Ce n’est pas de gaieté de cœur que les membres de l’opposition font des walk-out. Nous avions plusieurs questions intéressantes inscrites à l’agenda et je devais intervenir sur le projet de loi pour amender le code de commerce. Cependant, la façon de faire du Premier ministre lors de la Question Time, l’attitude de la Speaker, ainsi que l’expulsion d’Arvin Boolell nous a forcés à quitter l’hémicycle. Je dois préciser que les relations entre la Speaker et les membres de l’opposition se sont considérablement détériorées depuis son comportement honteux lors du Committee Stage du Budget. Elle avait même dit qu’elle avait le droit de « shout at »  les élus du peuple. Tout cela n’est pas bon pour l’image du Parlement et la démocratie parlementaire.

Ces walk-out ne viennent-ils pas, en quelque sorte, décrédibiliser l’opposition ?
Comme je vous l’ai dit, ce n’est pas par plaisir que les membres de l’opposition font des walk-out. Mais nous ne pouvons pas accepter d’être traités de la sorte, car on ne peut bâillonner et étouffer la voix du peuple. Rester dans l’hémicycle serait se rendre complice de ce viol de la démocratie parlementaire.

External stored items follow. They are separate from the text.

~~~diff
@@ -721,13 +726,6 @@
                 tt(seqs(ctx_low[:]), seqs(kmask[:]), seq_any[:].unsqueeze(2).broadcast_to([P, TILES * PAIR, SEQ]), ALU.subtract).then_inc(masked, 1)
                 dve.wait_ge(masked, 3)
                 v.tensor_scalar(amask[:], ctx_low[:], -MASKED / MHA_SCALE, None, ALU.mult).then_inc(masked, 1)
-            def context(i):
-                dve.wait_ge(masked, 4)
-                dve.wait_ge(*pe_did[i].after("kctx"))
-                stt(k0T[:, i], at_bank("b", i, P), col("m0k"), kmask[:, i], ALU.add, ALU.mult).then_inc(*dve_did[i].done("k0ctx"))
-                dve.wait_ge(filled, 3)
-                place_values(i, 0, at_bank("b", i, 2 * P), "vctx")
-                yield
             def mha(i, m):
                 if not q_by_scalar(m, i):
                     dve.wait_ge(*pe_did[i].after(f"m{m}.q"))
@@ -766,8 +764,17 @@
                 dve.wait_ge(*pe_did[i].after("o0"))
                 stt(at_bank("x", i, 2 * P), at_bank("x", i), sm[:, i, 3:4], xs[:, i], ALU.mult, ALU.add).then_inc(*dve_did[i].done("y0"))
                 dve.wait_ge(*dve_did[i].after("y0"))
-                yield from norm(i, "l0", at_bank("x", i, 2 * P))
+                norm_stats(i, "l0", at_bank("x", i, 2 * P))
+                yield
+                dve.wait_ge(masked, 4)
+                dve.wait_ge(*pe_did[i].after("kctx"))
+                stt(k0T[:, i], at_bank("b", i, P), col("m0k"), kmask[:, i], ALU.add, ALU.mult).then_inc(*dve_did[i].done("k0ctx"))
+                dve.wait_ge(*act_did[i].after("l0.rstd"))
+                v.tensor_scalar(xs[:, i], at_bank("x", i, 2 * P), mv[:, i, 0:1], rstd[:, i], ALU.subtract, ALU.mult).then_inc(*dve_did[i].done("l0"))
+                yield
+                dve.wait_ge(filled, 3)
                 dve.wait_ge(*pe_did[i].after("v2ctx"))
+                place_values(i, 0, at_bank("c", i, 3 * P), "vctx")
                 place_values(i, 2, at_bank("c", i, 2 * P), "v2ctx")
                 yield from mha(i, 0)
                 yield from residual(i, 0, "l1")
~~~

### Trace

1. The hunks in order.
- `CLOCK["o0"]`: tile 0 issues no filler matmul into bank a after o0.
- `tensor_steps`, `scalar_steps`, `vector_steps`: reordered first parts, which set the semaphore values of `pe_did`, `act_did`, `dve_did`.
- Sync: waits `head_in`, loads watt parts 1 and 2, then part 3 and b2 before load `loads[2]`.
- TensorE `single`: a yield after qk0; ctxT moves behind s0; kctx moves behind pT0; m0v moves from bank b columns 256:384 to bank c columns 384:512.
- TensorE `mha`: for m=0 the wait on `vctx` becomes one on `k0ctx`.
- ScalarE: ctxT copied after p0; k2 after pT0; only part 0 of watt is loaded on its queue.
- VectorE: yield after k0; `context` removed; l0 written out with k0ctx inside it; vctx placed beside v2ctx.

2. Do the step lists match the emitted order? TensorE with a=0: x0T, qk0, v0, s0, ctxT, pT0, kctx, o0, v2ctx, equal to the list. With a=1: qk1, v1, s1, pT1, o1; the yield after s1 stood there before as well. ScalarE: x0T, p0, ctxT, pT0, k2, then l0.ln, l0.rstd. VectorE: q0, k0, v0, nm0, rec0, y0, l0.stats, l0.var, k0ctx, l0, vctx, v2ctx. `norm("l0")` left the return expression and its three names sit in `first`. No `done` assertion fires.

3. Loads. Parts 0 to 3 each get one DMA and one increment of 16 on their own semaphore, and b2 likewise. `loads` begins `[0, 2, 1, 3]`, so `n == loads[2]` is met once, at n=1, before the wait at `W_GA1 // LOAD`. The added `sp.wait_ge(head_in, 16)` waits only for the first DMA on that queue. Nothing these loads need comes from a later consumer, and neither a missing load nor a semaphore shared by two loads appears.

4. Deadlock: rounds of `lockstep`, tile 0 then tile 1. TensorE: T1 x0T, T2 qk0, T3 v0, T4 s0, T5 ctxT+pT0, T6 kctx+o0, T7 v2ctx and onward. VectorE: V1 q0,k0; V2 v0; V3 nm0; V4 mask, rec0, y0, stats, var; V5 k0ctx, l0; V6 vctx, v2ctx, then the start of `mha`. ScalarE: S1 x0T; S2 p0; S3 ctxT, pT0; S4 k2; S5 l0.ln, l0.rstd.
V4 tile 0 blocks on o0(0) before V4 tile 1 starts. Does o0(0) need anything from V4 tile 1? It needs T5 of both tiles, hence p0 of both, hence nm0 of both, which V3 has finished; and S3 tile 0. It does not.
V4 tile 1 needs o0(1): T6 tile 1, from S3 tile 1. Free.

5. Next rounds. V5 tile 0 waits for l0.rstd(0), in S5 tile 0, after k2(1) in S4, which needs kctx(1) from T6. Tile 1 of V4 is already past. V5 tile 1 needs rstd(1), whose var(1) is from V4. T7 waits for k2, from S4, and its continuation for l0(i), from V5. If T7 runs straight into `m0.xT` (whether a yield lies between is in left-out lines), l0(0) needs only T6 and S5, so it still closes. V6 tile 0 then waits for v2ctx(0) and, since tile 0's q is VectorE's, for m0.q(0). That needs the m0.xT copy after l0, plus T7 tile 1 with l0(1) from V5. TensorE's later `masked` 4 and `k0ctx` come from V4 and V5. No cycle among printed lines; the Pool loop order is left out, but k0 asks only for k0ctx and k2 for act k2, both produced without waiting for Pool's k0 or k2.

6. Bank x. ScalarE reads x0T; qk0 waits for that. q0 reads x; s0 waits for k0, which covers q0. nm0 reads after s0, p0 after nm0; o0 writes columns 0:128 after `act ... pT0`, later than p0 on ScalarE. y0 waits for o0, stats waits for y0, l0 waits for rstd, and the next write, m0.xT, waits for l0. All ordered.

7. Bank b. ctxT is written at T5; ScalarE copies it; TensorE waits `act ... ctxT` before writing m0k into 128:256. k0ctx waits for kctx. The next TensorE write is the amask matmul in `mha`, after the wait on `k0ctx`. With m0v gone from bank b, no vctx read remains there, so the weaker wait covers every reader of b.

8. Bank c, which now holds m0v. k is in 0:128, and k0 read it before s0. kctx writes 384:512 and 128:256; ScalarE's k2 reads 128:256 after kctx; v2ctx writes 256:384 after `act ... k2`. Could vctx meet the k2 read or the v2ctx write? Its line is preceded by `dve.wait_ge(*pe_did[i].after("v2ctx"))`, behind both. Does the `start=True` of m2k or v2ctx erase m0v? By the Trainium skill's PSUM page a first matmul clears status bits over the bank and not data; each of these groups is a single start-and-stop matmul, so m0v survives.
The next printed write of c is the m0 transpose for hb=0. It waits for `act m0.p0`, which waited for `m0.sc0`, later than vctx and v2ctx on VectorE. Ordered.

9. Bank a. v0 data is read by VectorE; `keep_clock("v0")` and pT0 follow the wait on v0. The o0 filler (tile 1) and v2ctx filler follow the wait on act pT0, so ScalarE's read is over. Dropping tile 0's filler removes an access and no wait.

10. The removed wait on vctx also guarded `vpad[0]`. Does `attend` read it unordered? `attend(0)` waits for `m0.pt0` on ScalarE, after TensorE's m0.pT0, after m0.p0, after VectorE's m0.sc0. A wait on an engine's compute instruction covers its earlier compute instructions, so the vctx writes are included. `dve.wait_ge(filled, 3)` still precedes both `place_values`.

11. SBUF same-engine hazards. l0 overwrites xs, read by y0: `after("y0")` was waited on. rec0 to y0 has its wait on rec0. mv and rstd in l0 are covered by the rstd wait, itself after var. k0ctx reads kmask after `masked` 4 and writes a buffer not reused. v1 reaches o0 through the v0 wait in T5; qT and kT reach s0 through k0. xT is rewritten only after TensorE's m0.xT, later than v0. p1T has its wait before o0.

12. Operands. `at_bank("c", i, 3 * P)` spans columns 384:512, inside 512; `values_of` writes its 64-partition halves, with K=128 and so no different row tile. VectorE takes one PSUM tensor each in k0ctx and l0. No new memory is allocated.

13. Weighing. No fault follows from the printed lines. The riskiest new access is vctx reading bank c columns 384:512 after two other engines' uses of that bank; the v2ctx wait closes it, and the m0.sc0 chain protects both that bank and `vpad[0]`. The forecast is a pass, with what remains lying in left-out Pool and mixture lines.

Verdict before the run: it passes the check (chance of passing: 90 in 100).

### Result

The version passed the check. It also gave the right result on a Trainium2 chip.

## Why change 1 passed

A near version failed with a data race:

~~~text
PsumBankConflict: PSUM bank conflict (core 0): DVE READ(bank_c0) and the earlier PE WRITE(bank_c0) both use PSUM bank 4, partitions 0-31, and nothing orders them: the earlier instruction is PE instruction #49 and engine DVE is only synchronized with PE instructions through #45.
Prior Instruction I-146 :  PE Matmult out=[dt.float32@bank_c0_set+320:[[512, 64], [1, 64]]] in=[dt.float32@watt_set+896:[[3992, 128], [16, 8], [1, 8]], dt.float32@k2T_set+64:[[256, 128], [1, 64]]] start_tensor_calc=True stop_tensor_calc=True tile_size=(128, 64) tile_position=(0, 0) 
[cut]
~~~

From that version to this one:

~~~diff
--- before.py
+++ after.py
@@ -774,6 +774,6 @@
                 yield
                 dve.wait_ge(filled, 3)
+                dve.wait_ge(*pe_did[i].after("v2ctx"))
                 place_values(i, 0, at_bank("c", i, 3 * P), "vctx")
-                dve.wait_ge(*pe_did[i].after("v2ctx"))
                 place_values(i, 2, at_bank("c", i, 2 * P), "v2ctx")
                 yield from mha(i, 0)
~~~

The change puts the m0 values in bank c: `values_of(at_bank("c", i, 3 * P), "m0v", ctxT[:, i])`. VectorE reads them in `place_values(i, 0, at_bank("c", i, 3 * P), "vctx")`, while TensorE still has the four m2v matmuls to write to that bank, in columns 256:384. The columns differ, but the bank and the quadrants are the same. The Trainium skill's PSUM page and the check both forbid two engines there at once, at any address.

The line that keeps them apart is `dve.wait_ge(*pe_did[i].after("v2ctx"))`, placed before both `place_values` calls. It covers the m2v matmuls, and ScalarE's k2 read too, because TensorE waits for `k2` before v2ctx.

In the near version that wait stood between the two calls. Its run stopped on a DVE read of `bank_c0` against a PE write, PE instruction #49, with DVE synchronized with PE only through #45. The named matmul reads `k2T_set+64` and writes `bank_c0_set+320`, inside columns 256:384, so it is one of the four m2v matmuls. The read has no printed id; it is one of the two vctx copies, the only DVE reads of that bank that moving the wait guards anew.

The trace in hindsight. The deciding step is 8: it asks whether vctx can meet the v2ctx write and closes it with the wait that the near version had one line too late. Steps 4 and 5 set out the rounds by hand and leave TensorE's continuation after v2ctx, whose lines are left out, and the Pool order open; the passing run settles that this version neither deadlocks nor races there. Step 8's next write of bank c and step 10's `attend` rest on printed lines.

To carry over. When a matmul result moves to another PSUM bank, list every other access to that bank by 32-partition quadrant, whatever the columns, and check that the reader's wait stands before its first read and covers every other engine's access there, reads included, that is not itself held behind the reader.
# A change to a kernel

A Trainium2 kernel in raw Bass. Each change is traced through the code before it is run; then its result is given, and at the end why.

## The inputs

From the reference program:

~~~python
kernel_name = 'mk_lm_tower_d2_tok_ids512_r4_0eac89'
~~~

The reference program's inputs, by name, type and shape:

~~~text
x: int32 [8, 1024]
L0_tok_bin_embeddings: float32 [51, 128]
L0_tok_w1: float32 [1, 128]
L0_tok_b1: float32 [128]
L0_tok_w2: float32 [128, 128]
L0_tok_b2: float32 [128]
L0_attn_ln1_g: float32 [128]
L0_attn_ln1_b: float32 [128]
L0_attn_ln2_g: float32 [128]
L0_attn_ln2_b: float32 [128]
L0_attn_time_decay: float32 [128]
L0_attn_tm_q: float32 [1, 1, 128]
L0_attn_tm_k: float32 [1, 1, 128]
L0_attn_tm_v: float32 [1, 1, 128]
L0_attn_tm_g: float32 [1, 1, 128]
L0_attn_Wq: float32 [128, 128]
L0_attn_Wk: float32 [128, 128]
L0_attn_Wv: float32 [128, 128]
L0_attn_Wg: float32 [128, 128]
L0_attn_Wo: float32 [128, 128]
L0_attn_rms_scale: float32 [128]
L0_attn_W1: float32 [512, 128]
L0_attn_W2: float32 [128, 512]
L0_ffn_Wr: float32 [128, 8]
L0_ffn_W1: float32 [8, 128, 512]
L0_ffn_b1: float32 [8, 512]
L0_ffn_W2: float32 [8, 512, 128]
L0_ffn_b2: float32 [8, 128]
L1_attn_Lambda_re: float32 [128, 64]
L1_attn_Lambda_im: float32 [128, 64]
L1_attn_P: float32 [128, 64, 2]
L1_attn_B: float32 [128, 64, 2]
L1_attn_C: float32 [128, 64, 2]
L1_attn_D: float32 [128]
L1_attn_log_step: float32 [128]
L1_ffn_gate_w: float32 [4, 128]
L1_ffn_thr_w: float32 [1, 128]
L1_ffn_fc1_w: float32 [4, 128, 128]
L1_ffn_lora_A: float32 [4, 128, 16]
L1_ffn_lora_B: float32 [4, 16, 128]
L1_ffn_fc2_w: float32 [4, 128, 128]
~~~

Quittons l’arène politique et abordons le secteur offshore. Tout porte à croire que c’est un secteur qui est en panne à Maurice. Est-ce le cas ?
C’est avec beaucoup de tristesse que je constate le tort qu’a fait ce gouvernement au secteur offshore car, depuis une vingtaine d’années, les activités professionnelles sont liées au secteur financier. On a l’encadrement légal nécessaire et on a de bons professionnels, mais malheureusement, il y a trop d’ingérence politique. La Financial Services Commission (FSC) ne peut plus fonctionner comme un organisme indépendant. L’affaire Sobrinho a vu la démission de quatre membres du Board de la FSC et d’un autre du Board of Investment (BoI). Malgré les critiques et les avis des Senior Counsels indépendants, le gouvernement persiste à donner des licences d’opération à Alvaro Sobrinho. Alors, comment ne pas dégringoler aux yeux des observateurs internationaux ?

L’affaire Sobrinho est-elle la seule à réprouver ?
L’affaire Sobrinho n’est que le tip of the iceberg et symbolise la mauvaise règlementation du secteur financier. De plus, la façon dont on a traité tous les dossiers de l’ex-BAI démontre à quel point ce gouvernement peut court-circuiter les notions de bonne gouvernance à des fins bassement politiques.

« L’affaire Sobrinho n’est que le ‘tip of the iceberg’ et symbolise la mauvaise règlementation du secteur financier »

Dans un rapport, l’Eastern and Southern Africa Anti-Money Laundering Group entache la crédibilité de Maurice en matière de lutte contre le blanchiment d’argent. C’était prévisible, selon vous ?
Ce n’est pas une surprise, parce que depuis plusieurs semaines déjà, j’avais eu vent des observations négatives de cette instance. Ce que je déplore, c’est qu’au lieu d’en tirer des leçons  et de prendre des mesures correctives, le ministre Sesungkur voulait empêcher la publication de ce rapport. Ce faisant, il a discrédité encore plus notre juridiction.